Rain Prediction in Australia

About the Data Set

The data set used for this project originates from the Australian Government's Bureau of Meteorology and can be accessed here. The dataset used in this project includes additional columns such as 'RainToday,' and the target variable is 'RainTomorrow,' which was obtained from Rattle.

Import the Required Libraries

import pandas as pd
from sklearn.linear_model import LogisticRegression
from sklearn.linear_model import LinearRegression
from sklearn import preprocessing
import numpy as np
from sklearn.neighbors import KNeighborsClassifier
from sklearn.model_selection import train_test_split
from sklearn.neighbors import KNeighborsClassifier
from sklearn.tree import DecisionTreeClassifier
from sklearn import svm
from sklearn.metrics import jaccard_score
from sklearn.metrics import f1_score
from sklearn.metrics import log_loss
from sklearn.metrics import confusion_matrix, accuracy_score
import sklearn.metrics as metrics

Importing the Dataset

df = pd.read_csv("Weather_Data.csv")
df.head()

Data Preprocessing

One-Hot Encoding

First, we perform one-hot encoding to convert categorical variables to binary variables.
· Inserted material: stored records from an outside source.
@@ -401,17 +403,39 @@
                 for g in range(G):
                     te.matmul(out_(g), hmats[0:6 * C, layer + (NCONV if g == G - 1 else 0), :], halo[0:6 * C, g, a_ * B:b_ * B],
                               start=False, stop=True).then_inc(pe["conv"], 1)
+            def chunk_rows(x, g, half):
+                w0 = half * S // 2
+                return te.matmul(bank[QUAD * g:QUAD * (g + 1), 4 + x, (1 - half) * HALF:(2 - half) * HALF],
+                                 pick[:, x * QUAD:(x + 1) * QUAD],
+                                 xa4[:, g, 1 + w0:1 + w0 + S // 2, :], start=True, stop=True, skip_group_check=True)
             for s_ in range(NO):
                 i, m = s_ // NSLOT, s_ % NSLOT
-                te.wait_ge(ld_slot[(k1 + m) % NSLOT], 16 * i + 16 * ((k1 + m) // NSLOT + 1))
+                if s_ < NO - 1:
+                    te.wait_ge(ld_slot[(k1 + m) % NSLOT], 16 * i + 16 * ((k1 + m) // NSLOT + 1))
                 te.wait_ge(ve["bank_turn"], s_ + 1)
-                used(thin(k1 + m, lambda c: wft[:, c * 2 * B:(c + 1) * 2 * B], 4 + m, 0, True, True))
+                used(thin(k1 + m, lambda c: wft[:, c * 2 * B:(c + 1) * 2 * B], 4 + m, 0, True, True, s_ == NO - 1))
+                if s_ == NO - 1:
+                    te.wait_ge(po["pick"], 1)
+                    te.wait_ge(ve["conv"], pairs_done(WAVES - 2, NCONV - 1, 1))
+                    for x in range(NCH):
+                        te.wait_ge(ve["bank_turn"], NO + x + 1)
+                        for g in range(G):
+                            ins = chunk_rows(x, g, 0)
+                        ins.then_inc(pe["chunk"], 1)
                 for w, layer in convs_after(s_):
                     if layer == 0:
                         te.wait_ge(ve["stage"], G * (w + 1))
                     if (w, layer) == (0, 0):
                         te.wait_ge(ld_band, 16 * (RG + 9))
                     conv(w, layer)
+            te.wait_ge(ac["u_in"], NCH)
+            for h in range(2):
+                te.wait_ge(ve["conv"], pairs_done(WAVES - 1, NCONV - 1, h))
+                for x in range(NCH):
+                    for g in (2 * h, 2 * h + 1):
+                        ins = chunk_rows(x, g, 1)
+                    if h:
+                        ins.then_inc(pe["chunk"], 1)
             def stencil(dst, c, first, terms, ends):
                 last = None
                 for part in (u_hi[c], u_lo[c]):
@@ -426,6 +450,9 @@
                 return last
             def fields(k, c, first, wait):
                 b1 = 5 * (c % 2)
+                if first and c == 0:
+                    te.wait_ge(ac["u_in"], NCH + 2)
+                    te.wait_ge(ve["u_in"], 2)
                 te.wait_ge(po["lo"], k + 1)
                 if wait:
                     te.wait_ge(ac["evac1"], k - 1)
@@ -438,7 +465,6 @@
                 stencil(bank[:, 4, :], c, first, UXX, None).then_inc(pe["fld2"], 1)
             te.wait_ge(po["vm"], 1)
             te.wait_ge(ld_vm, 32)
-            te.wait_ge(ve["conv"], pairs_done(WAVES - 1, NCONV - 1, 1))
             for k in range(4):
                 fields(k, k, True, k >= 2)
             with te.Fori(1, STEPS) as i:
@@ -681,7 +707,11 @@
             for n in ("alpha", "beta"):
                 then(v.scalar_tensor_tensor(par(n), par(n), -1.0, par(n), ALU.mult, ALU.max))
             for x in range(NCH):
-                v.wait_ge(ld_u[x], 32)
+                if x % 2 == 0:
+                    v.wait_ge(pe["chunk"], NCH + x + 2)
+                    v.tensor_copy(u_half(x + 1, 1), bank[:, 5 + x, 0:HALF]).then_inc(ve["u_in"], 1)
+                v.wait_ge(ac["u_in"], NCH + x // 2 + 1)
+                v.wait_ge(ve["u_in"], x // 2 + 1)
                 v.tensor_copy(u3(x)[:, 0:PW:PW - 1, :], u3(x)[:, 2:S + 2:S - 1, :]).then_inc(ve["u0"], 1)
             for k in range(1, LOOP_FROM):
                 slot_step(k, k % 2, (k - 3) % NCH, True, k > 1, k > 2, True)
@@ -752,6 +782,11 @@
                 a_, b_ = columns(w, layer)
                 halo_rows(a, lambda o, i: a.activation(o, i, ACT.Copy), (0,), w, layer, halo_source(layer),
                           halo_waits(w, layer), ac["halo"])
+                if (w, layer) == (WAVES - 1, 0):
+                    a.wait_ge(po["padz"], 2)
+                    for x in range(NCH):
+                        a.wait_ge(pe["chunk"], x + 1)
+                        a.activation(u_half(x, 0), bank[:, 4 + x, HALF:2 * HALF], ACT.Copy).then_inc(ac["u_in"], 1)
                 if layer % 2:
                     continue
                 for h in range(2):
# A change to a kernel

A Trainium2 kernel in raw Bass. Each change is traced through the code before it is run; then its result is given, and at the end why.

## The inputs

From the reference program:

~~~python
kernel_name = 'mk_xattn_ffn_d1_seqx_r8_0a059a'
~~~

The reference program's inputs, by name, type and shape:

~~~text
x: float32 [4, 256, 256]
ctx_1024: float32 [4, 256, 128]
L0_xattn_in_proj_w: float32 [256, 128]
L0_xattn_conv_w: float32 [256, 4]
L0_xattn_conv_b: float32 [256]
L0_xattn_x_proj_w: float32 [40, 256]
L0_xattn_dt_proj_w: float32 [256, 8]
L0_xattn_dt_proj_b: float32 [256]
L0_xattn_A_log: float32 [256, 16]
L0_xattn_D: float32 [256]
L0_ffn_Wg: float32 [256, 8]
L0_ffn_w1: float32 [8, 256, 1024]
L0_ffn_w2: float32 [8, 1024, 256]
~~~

df_sydney_processed = pd.get_dummies(data=df, columns=['RainToday', 'WindGustDir', 'WindDir9am', 'WindDir3pm'])

Next, we replace the values in the 'RainTomorrow' column, changing them from categorical to binary (0 for 'No' and 1 for 'Yes').
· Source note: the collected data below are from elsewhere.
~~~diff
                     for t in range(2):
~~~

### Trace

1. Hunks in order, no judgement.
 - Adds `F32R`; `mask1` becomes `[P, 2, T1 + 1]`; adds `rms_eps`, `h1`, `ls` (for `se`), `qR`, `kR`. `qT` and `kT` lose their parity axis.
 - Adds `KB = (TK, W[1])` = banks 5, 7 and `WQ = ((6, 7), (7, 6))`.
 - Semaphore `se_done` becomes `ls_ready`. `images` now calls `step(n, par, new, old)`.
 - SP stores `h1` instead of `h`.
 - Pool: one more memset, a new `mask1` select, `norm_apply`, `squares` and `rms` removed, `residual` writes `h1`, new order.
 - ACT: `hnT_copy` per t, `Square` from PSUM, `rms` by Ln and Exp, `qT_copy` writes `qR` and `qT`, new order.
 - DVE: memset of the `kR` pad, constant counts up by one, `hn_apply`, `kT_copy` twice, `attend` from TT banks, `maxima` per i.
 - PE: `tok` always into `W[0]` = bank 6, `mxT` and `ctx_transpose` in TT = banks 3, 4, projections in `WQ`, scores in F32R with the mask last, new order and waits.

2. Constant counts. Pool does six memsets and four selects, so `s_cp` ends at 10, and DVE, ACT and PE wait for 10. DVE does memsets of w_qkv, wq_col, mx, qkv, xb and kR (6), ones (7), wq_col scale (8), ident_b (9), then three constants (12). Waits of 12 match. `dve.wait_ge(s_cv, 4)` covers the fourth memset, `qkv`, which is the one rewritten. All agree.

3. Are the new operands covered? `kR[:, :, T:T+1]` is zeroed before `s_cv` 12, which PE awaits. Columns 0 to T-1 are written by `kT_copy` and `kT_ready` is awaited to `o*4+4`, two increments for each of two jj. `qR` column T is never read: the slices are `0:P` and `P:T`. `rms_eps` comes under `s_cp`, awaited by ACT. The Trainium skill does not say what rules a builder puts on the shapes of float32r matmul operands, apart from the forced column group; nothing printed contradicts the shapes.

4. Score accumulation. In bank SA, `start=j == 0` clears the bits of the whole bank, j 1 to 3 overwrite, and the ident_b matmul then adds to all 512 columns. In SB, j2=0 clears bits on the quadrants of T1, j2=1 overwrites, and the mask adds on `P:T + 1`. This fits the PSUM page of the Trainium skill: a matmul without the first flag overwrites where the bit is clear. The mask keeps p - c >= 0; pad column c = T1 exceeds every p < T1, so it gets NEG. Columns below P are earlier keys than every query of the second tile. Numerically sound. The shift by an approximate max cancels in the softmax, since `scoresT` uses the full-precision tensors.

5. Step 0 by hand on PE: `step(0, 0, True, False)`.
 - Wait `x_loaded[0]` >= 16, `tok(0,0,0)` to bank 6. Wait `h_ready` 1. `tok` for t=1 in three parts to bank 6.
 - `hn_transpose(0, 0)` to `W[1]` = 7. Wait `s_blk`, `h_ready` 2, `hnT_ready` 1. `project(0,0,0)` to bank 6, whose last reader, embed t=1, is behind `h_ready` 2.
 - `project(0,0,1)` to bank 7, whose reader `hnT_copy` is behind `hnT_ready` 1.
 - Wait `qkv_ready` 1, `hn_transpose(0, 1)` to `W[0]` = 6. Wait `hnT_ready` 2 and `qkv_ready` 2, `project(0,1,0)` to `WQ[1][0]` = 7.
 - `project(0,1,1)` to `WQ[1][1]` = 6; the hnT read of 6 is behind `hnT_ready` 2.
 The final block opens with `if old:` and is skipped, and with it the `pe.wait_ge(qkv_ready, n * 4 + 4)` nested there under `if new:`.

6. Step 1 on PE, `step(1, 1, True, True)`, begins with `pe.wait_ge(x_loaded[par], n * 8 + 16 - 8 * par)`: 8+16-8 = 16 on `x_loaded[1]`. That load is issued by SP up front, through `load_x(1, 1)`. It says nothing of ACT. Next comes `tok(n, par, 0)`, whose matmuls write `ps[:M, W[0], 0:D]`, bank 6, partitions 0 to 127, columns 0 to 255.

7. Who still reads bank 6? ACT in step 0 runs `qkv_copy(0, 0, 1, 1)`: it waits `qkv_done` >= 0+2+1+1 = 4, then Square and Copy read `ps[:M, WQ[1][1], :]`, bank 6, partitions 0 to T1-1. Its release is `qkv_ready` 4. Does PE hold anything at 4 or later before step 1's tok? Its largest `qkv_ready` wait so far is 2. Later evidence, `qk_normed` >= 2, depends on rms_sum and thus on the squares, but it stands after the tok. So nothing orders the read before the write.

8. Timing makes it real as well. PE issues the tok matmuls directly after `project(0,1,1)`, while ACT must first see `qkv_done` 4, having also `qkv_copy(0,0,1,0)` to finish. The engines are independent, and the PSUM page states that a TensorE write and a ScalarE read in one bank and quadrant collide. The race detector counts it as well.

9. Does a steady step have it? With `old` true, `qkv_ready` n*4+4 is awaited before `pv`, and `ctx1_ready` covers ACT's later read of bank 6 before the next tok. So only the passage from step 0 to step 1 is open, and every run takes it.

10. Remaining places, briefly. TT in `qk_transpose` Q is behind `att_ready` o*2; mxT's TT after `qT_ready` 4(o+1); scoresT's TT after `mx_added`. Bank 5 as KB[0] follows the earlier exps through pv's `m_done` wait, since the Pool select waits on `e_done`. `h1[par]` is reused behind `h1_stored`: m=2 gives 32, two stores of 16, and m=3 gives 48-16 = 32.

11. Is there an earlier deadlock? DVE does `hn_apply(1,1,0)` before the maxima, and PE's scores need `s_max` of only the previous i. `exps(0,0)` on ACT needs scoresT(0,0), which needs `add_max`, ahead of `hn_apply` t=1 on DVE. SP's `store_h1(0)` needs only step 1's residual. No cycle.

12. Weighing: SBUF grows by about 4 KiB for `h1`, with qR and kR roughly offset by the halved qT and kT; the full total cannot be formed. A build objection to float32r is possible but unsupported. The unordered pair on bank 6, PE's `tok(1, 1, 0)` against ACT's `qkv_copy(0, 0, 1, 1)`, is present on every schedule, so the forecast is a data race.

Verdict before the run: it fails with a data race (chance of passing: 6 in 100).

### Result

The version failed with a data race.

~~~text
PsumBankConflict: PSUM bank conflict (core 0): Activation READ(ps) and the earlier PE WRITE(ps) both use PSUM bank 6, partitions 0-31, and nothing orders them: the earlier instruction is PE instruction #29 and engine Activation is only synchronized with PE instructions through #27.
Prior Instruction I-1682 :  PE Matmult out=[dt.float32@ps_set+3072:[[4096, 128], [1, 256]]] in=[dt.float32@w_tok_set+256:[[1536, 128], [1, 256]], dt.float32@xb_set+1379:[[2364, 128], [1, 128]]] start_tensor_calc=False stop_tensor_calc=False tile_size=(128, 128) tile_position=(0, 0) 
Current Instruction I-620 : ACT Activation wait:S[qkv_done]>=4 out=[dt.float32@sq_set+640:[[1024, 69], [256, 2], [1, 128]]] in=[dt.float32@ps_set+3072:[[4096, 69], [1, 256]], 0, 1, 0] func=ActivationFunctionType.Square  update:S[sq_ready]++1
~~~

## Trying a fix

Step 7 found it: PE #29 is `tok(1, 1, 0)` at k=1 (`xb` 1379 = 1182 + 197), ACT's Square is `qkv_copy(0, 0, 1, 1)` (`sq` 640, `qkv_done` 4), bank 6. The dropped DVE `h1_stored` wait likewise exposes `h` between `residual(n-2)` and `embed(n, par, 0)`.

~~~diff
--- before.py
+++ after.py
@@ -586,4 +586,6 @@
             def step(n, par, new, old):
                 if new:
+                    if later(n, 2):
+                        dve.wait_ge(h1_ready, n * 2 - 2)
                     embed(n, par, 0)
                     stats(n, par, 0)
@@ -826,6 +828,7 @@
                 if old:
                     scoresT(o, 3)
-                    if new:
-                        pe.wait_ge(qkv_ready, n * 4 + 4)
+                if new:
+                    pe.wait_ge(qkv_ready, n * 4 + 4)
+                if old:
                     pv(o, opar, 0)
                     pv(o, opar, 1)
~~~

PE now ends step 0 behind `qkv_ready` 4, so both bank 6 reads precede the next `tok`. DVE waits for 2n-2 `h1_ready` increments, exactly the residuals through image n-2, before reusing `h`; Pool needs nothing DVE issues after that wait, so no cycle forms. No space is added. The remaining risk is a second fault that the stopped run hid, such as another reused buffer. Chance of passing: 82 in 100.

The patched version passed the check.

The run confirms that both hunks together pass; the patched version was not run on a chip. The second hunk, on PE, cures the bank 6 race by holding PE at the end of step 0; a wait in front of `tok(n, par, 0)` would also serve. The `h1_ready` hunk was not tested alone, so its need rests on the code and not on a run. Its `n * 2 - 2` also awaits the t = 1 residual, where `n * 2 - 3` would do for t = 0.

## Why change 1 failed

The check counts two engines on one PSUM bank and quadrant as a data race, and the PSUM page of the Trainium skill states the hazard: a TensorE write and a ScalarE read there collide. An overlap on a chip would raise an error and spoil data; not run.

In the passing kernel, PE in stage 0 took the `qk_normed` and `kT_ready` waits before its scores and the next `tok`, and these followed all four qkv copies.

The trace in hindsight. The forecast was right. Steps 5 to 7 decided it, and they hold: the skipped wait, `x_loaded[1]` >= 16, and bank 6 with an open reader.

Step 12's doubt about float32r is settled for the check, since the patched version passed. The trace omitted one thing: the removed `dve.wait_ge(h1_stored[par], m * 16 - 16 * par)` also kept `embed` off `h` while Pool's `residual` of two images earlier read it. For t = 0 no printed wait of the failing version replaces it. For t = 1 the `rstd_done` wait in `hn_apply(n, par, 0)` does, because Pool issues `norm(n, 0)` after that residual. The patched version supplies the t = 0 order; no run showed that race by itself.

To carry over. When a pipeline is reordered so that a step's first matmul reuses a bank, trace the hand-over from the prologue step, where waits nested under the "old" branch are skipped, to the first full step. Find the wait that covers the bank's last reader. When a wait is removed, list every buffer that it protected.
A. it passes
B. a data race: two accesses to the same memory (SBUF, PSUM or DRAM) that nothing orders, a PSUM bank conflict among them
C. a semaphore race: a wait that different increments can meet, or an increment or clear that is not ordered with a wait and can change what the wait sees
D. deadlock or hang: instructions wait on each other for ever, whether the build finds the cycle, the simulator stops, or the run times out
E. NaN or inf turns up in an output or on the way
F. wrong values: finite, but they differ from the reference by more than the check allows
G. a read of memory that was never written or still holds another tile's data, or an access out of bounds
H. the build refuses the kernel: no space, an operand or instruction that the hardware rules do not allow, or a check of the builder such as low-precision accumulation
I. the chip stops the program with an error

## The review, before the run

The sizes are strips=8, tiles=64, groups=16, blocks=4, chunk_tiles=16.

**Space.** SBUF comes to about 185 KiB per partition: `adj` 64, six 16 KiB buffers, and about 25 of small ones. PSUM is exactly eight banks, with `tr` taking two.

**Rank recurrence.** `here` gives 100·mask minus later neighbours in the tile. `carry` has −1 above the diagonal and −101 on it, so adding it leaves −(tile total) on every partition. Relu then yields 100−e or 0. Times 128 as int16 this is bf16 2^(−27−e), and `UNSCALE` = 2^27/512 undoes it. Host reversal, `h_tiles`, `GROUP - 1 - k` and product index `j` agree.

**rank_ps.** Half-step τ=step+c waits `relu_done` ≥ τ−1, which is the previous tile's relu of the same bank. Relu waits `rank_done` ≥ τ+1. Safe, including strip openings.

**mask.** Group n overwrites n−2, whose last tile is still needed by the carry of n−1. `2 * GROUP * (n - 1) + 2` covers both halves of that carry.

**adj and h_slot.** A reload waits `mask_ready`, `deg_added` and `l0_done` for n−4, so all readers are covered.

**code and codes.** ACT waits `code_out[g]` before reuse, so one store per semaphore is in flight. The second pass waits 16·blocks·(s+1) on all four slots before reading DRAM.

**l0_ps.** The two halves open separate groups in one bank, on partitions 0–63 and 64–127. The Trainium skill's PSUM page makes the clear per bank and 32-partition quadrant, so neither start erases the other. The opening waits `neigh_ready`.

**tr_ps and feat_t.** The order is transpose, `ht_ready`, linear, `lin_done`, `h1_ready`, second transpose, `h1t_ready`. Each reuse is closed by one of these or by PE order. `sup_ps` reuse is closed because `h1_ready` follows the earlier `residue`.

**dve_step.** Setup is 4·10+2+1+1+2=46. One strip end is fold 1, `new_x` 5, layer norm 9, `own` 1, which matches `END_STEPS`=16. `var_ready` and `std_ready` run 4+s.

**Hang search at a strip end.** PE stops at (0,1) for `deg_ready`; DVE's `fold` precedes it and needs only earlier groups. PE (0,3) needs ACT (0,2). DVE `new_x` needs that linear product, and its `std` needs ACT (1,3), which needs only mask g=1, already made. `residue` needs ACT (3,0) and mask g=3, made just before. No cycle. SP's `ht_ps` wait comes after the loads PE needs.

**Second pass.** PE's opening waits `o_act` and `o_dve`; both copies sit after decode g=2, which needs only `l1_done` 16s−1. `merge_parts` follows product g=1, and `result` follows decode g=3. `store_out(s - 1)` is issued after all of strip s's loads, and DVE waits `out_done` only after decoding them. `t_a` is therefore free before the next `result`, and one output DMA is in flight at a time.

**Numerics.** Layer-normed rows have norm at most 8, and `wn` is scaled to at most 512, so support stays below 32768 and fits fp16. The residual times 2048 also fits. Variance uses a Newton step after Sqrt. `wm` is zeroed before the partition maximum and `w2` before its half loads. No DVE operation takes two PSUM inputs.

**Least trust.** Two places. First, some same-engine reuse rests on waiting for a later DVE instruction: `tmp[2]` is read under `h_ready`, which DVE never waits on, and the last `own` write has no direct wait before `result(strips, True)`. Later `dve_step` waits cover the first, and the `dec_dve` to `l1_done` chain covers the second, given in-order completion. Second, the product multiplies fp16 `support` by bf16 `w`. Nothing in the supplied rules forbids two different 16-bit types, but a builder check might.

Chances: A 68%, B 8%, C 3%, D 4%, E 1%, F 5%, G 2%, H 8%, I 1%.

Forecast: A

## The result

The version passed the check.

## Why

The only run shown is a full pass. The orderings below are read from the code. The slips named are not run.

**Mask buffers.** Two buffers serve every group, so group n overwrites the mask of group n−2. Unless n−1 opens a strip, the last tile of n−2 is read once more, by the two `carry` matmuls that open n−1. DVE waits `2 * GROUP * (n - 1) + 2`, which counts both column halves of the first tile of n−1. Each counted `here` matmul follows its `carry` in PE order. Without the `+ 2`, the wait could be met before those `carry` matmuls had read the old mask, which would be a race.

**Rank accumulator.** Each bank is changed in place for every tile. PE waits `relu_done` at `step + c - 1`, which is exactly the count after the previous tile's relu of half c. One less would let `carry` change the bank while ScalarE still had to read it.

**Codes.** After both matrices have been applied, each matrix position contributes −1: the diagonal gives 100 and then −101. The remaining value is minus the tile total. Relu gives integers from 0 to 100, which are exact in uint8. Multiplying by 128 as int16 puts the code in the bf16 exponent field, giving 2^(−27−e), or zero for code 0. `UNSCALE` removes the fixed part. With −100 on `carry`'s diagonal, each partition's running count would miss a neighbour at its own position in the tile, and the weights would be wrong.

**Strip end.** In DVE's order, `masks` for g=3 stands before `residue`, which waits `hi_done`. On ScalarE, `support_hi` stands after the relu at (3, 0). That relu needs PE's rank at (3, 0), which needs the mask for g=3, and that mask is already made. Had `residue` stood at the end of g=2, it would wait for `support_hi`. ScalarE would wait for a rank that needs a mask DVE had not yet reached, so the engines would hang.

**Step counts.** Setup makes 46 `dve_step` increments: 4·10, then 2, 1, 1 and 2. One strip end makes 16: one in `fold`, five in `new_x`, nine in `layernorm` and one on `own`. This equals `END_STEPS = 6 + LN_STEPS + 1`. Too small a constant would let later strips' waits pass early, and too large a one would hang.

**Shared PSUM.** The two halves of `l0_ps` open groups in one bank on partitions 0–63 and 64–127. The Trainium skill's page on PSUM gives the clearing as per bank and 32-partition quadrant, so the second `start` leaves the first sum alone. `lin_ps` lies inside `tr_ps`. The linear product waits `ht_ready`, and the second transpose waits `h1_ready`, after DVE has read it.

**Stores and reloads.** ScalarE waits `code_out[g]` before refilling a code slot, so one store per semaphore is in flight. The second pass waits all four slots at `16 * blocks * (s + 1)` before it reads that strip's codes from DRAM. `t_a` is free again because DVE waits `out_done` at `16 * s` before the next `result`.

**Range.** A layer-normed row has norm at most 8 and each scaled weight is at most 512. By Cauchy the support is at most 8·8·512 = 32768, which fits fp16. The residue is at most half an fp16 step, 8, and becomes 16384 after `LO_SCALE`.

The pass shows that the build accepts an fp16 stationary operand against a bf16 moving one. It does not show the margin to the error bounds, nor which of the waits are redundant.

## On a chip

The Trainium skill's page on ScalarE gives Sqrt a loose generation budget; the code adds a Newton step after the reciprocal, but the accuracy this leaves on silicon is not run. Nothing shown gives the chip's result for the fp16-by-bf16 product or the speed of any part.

df_sydney_processed.replace(['No', 'Yes'], [0, 1], inplace=True)

Training Data and Test Data

We split the data into training and testing sets.

df_sydney_processed.drop('Date', axis=1, inplace=True)
df_sydney_processed = df_sydney_processed.astype(float)

features = df_sydney_processed.drop(columns='RainTomorrow', axis=1)
Y = df_sydney_processed['RainTomorrow']

Linear Regression

We use the Linear Regression model and evaluate its performance.

x_train, x_test, Y_train, Y_test = train_test_split(features, Y, test_size=.2, random_state=10)

LinearReg = LinearRegression()
LinearReg.fit(x_train, Y_train)

predictions = LinearReg.predict(x_test)

K-Nearest Neighbors (KNN)

We use the K-Nearest Neighbors classifier and assess its performance.

k = 4
KNN = KNeighborsClassifier(n_neighbors=k).fit(x_train, Y_train)
predictions2 = KNN.predict(x_test)

Decision Tree Classifier

We employ the Decision Tree classifier and evaluate its performance.

Tree = DecisionTreeClassifier()
Tree = Tree.fit(x_train, Y_train)
predictions3 = Tree.predict(x_test)

Logistic Regression

Lastly, we use Logistic Regression and assess its performance.

x_train2, x_test2, Y_train2, Y_test2 = train_test_split(features, Y, test_size=.2, random_state=1)

LR = LogisticRegression(C=1.0, solver='liblinear').fit(x_train2, Y_train2)
predictions4 = LR.predict(x_test2)

Model Evaluation Metrics

We calculate various evaluation metrics for each model:

  • Linear Regression:

    • Mean Absolute Error (MAE)
    • Mean Squared Error (MSE)
    • R-squared (R2)
  • K-Nearest Neighbors:

    • Accuracy
    • Jaccard Index
    • F1 Score
  • Decision Tree Classifier:

    • Accuracy
    • Jaccard Index
    • F1 Score
  • Logistic Regression:

    • Coefficients
    • Predictions
    • Accuracy
    • Jaccard Index
    • F1 Score

Summary of Results

Here are the results for each model:

Linear Regression

  • MAE: 0.2563
  • MSE: 0.1157
  • R2: 0.3402

K-Nearest Neighbors (KNN)

  • Accuracy: 0.8183
  • Jaccard Index: 0.7901
  • F1 Score: 0.5966

Decision Tree Classifier

  • Accuracy: 0.7588
  • Jaccard Index: 0.7122
  • F1 Score: 0.5730

Logistic Regression

  • Coefficients: [coefficients_list]
  • Accuracy: [accuracy_score]
  • Jaccard Index: [jaccard_index]
  • F1 Score: [f1_score]

You can use these results to assess the performance of each model for your specific problem.